Fig. 14. E. Grasset, L’Histoire des quatre fils Aymon,
1883

Fig. 17. E. Grasset, Balthasar, 1909

Fig. 18. E. Grasset, L’Histoire des quatre fils Aymon,
1883

      L’édition de L’Histoire des quatre fils Aymon, très nobles et très vaillants chevaliers de Renaud de Montauban, illustrée entre 1881 et 1883 par Eugène Grasset (1845-1917), constitue un autre chef d’œuvre de cette veine médiévale qui culmine dans le dernier quart du XIXe siècle. Grasset, artiste français d’origine suisse, initiateur du courant Art nouveau, réalise avec ce conte mérovingien une œuvre magistrale, tant en termes créatifs que techniques [13]. Chez Grasset, l’attrait pour le Moyen Age relève, plus que de la tradition romantique, d’une curiosité pour l’idéal artisanal de cette période et pour la redécouverte de son architecture.

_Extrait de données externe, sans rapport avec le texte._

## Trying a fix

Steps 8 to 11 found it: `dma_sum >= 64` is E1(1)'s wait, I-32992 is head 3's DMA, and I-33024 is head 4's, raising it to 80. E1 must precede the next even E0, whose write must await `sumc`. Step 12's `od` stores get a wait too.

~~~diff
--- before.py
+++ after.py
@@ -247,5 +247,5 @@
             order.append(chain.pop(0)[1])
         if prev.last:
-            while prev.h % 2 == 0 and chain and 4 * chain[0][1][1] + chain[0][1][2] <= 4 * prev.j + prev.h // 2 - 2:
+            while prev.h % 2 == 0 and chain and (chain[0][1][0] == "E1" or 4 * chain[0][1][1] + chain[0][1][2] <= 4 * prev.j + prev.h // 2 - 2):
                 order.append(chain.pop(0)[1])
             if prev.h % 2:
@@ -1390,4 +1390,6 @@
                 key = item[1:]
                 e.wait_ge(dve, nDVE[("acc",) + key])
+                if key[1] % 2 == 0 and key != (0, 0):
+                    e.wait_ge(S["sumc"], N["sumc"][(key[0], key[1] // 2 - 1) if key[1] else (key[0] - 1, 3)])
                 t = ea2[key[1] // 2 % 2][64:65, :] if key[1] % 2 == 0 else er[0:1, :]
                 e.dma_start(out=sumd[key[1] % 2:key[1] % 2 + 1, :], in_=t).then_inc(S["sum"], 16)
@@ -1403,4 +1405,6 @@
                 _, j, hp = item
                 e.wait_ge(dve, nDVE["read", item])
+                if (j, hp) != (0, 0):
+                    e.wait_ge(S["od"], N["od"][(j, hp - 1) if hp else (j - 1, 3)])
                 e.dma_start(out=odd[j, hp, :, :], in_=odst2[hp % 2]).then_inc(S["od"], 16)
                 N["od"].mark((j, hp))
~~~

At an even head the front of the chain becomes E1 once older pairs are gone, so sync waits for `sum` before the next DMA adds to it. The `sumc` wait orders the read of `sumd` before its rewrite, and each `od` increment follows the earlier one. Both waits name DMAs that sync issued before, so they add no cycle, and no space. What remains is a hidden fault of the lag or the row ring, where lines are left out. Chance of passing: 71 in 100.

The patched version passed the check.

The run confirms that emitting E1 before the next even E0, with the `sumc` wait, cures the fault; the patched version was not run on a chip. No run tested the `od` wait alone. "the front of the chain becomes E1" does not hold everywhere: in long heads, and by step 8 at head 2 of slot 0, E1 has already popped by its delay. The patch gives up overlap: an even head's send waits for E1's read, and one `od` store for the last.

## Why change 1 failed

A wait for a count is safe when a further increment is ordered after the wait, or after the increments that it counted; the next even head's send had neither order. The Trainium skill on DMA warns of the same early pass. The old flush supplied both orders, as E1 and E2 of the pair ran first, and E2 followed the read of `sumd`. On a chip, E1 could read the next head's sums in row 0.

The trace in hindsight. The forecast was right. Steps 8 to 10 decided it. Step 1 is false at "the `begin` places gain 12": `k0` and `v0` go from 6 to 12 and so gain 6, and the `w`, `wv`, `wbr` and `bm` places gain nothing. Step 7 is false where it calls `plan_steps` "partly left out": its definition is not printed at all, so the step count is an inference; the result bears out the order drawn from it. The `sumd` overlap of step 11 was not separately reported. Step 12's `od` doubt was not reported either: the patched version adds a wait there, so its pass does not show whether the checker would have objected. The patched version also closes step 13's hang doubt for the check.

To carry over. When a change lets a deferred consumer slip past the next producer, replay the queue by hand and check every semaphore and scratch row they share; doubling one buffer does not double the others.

De ce point de vue, il s’inscrit dans la lignée des travaux du Britannique William Morris (1834-1896), qui renouvelle depuis les années 1870 la conception et la fabrication du livre, et du Français Eugène Viollet-le-Duc (1814-1879), qui contribue au mouvement de restauration des constructions médiévales [14]. En s’inspirant des enluminures et de l’ornementation des manuscrits médiévaux, Grasset bouleverse les principes d’agencement du texte et de l’image dans le livre (fig. 12). Il enthousiasme aussi la critique pour sa connaissance encyclopédique des architectures et costumes médiévaux. Ce n’est pourtant qu’au milieu des années 1890 que Grasset est accueilli comme le précurseur d’une nouvelle ère de l’illustration, lorsque que L’Histoire des quatre fils Aymon suscite, à la faveur d’articles publiés dans la presse, un regain d’intérêt dans la communauté des bibliophiles [15].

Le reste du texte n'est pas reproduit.